Forensic Sci Med Pathol. 2015 Jun;11(2):243-8. doi: 10.1007/s12024-014-9645-5. Epub 2015 Jan 23.
Aplasia cutis congenita (ACC) is a rare condition that occurs in around 0.01% of births. Characterized by a localized absence of skin, it affects the midline of the scalp in over 80% of cases. We describe the case of an infant born via vaginal spontaneous delivery with ACC affecting the scalp. This extended to the subcutaneous tissue and bone leaving the dura mater exposed. The patient was managed conservatively. At 4 weeks of age, she had a fatal superior sagittal sinus hemorrhage. In a review of the literature, we found ten previous cases of hemorrhage of the superior sagittal sinus complicating an ACC. Including our case, ACC complicated by hemorrhage of the superior sagittal sinus shows a 36% mortality (4/11). An analysis of these cases suggests that this tends to occur between 1 and 3 months of age, though it may occur in younger neonates.
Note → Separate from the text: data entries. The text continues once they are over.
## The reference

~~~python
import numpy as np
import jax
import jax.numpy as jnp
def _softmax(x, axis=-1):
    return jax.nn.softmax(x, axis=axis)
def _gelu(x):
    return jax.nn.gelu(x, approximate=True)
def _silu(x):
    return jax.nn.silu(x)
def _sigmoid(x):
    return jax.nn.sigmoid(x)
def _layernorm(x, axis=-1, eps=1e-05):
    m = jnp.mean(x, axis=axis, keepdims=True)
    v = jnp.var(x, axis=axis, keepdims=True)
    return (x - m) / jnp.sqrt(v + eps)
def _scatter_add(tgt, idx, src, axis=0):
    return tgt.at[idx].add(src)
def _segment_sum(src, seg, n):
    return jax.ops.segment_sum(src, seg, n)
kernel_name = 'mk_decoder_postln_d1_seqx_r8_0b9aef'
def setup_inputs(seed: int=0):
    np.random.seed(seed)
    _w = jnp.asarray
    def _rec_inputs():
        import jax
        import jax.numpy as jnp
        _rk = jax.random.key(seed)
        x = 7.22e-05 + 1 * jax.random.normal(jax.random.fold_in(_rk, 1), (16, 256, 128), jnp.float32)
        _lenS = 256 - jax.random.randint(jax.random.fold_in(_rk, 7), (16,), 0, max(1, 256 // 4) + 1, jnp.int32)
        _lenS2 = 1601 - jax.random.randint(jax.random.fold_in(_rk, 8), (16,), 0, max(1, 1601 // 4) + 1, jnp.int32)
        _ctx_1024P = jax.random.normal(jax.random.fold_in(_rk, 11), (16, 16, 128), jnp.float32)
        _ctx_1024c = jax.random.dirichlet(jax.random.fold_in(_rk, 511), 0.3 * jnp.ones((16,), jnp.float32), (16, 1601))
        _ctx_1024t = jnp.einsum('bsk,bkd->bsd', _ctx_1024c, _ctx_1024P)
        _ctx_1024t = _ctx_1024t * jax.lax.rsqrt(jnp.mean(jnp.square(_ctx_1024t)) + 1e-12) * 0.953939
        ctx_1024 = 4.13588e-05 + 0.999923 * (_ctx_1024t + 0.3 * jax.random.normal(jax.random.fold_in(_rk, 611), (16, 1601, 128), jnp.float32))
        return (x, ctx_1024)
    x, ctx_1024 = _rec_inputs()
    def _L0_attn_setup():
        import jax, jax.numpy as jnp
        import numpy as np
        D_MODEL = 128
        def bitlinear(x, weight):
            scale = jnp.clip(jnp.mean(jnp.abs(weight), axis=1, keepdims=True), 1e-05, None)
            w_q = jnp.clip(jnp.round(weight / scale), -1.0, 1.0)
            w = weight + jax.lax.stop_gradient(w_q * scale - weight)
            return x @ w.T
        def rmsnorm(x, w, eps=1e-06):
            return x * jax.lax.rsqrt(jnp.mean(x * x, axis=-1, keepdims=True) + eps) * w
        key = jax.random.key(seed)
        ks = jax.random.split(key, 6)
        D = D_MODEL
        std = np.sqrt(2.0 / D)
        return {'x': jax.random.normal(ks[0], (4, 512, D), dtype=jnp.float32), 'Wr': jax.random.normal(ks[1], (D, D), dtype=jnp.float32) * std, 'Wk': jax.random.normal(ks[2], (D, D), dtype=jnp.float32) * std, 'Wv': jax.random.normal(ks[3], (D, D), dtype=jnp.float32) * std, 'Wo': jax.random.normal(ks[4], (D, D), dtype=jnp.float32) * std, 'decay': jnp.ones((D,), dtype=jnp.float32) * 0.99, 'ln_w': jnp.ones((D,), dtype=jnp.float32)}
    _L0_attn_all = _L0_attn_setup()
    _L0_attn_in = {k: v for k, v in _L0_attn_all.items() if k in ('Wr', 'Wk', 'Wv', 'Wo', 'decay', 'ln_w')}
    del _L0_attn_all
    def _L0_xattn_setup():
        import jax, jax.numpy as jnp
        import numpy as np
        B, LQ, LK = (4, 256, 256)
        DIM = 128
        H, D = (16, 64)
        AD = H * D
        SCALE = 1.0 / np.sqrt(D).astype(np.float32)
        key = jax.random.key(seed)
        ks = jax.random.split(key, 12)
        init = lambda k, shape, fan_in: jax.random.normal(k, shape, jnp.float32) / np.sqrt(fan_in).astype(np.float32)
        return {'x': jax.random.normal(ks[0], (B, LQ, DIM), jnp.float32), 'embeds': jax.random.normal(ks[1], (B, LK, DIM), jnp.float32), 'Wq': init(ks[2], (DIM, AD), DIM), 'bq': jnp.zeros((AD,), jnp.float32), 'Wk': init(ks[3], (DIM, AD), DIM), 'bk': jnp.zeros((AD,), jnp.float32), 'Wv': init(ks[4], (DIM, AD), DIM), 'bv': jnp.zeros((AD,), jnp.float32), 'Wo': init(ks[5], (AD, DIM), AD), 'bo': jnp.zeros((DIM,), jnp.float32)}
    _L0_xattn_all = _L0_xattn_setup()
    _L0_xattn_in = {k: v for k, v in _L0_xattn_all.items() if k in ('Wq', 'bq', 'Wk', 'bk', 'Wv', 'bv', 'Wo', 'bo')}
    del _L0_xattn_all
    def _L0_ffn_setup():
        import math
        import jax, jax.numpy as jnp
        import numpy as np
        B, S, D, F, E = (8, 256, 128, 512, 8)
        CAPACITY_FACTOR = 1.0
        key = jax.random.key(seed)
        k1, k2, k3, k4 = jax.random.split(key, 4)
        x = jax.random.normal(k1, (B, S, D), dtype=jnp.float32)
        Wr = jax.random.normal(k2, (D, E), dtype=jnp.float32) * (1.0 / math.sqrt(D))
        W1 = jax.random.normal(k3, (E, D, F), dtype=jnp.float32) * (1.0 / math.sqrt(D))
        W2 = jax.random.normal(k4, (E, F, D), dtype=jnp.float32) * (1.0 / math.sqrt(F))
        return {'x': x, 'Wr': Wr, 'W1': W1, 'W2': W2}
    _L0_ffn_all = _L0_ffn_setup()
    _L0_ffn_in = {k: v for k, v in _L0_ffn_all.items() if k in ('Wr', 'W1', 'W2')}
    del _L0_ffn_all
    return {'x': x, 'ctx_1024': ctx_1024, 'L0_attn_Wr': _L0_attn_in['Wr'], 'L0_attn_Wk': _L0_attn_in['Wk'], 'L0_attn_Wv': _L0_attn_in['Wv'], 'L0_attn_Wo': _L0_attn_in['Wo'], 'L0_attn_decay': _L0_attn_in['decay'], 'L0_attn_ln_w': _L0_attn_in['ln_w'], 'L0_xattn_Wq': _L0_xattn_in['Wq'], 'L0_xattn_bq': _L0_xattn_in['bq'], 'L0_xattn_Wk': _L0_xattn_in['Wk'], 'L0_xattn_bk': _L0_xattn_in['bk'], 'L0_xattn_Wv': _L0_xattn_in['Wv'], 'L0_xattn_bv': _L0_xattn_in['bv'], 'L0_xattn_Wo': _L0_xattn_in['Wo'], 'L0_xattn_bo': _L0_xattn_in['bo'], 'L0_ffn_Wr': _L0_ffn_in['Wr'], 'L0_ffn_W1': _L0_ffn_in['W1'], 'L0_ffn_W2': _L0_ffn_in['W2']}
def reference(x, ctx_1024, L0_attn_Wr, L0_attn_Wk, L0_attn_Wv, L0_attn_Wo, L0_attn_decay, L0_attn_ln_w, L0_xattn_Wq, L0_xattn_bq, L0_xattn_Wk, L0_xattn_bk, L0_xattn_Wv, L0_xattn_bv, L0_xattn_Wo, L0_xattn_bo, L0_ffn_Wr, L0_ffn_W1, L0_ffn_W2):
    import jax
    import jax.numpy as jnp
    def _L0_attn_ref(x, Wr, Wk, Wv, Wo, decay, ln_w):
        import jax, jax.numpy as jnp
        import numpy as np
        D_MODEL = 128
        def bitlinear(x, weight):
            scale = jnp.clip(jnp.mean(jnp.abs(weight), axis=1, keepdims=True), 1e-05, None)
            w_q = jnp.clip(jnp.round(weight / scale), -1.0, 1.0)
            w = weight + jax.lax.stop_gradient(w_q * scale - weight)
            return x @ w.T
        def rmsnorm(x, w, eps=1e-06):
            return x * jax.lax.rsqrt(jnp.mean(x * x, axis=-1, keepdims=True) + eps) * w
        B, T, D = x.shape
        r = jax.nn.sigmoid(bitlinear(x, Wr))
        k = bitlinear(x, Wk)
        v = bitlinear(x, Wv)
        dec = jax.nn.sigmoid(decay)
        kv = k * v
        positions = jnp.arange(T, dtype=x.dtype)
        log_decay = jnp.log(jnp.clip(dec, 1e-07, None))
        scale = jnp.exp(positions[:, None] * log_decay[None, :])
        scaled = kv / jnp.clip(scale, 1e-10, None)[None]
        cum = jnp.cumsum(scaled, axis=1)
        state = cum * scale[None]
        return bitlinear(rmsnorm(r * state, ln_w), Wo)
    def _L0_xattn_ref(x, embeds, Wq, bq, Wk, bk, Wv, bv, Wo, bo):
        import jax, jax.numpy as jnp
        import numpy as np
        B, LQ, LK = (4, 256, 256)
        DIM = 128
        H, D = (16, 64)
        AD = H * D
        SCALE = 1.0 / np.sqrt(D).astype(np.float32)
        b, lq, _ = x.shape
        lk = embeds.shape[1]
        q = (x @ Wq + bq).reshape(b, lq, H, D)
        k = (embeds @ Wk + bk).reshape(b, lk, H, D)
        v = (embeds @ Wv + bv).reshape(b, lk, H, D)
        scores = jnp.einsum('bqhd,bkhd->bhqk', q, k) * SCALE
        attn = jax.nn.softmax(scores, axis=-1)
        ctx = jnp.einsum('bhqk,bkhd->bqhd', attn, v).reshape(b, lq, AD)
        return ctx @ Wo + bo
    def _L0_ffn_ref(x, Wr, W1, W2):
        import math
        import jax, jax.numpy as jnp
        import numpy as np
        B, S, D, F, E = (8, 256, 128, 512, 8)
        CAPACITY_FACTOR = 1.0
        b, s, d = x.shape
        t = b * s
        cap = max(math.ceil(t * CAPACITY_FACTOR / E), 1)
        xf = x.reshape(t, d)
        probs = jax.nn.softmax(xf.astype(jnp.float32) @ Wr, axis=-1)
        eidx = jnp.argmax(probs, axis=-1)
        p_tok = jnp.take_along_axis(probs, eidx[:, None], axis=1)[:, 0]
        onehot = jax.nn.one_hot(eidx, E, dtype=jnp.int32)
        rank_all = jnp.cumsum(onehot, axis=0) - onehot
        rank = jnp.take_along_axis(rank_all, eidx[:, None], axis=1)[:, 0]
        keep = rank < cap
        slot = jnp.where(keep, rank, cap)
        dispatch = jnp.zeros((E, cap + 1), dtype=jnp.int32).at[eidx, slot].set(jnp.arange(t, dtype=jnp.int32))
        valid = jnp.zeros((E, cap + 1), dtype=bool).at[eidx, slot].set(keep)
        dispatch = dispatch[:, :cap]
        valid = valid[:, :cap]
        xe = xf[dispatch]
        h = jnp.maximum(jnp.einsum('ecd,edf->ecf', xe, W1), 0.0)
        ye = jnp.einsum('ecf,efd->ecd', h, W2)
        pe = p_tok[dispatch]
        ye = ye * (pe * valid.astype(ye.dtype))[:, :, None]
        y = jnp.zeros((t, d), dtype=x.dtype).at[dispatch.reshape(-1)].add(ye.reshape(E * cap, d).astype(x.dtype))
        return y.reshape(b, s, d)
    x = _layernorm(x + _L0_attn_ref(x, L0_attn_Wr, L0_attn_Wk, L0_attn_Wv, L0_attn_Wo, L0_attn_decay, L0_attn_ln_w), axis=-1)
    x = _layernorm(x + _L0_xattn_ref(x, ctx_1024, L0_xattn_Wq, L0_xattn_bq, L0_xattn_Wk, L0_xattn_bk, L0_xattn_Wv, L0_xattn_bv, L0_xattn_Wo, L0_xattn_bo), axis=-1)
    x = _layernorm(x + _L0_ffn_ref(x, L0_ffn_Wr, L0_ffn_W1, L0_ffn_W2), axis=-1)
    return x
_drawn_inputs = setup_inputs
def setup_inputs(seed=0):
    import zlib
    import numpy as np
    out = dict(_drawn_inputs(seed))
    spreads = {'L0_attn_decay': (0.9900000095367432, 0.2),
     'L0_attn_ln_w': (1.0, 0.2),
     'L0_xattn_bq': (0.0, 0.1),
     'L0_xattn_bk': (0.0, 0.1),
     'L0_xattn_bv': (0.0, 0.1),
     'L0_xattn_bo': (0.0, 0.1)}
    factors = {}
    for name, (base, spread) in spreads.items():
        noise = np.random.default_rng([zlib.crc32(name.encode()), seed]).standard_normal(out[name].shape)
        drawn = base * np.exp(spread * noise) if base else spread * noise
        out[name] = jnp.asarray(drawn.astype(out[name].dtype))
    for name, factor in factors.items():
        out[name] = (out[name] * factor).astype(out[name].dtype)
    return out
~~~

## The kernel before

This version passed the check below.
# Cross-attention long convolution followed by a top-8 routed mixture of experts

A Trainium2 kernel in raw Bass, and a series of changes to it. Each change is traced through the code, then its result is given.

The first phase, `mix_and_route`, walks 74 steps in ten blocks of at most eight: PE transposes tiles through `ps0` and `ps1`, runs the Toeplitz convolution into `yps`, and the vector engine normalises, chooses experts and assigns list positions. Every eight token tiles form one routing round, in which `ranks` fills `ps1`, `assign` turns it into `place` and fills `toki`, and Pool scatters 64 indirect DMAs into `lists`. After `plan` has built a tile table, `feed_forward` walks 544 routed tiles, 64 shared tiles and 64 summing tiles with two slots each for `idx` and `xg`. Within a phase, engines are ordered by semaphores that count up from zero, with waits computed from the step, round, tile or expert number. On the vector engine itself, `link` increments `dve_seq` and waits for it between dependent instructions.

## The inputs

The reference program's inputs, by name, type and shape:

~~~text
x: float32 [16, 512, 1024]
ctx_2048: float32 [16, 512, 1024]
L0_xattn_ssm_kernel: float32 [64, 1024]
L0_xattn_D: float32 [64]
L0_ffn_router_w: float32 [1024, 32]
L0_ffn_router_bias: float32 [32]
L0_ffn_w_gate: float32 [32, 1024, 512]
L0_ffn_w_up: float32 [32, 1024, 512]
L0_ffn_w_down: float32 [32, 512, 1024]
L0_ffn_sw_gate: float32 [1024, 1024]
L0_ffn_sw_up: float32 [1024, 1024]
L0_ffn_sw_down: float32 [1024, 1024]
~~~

先天性皮肤发育不全(ACC)是一种罕见疾病,发生率约为出生人口的0.01%。其特征为局部皮肤缺失,超过80%的病例累及头皮中线。我们描述了一例经阴道自然分娩出生的婴儿,患有累及头皮的ACC。病变延伸至皮下组织和骨骼,硬脑膜暴露。该患者接受了保守治疗。在4周龄时,她发生了致命的上矢状窦出血。在文献回顾中,我们发现之前有10例上矢状窦出血并发ACC的病例。包括我们的病例在内,ACC并发上矢状窦出血的死亡率为36%(4/11)。对这些病例的分析表明,这种情况倾向于发生在1至3个月龄之间,不过也可能发生在更小的新生儿身上。